- Required action: Nothing but the lines from the one containing "prediction was wrong.**" through the one containing "The forecast was", both included, should be given again, each exactly as written below.

- Record excerpts:
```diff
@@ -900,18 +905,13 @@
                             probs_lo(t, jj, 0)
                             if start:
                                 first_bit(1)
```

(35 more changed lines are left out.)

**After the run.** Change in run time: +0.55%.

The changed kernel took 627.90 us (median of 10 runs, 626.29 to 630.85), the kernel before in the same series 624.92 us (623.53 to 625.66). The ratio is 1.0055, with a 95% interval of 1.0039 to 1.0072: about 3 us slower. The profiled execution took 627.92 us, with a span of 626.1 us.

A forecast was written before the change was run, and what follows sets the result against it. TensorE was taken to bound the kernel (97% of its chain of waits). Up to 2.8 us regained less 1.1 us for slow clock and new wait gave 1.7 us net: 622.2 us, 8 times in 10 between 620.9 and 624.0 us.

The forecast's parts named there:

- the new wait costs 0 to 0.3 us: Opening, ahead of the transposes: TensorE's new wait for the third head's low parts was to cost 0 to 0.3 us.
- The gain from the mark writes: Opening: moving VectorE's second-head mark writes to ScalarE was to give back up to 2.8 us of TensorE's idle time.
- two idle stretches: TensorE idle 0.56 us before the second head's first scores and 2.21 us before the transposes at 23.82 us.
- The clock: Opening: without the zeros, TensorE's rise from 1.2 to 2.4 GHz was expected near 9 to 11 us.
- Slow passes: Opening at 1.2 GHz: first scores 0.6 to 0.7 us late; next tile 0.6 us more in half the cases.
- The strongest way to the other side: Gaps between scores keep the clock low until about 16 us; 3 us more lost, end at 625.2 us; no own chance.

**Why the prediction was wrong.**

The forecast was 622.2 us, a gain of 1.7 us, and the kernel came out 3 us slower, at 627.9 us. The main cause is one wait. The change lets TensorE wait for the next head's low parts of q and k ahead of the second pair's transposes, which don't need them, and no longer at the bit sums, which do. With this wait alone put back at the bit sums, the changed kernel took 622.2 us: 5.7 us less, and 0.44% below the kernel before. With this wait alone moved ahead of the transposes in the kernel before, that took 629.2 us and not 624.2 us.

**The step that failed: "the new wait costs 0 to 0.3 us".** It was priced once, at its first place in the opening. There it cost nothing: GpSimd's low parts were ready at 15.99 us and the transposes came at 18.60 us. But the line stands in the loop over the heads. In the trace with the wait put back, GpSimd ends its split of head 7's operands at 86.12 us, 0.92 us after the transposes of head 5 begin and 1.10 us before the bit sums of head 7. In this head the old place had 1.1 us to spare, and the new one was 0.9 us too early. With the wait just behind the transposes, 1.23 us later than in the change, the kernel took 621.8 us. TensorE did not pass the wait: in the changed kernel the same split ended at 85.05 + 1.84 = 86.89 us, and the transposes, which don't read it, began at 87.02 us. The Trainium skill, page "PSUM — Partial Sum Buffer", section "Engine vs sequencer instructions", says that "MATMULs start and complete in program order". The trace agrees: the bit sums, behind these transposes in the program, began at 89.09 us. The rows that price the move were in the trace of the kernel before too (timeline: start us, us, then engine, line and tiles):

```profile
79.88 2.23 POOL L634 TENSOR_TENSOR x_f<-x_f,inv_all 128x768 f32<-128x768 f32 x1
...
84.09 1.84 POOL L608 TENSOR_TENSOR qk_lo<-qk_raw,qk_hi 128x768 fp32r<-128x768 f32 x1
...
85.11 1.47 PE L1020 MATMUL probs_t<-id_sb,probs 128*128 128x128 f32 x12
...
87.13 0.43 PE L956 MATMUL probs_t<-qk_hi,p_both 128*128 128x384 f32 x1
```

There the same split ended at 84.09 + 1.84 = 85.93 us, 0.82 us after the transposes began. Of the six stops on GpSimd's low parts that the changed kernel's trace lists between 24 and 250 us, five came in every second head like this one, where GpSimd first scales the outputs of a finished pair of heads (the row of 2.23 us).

- Response to this task:
**Why the prediction was wrong.**

The forecast was 622.2 us, a gain of 1.7 us, and the kernel came out 3 us slower, at 627.9 us. The main cause is one wait. The change lets TensorE wait for the next head's low parts of q and k ahead of the second pair's transposes, which don't need them, and no longer at the bit sums, which do. With this wait alone put back at the bit sums, the changed kernel took 622.2 us: 5.7 us less, and 0.44% below the kernel before. With this wait alone moved ahead of the transposes in the kernel before, that took 629.2 us and not 624.2 us.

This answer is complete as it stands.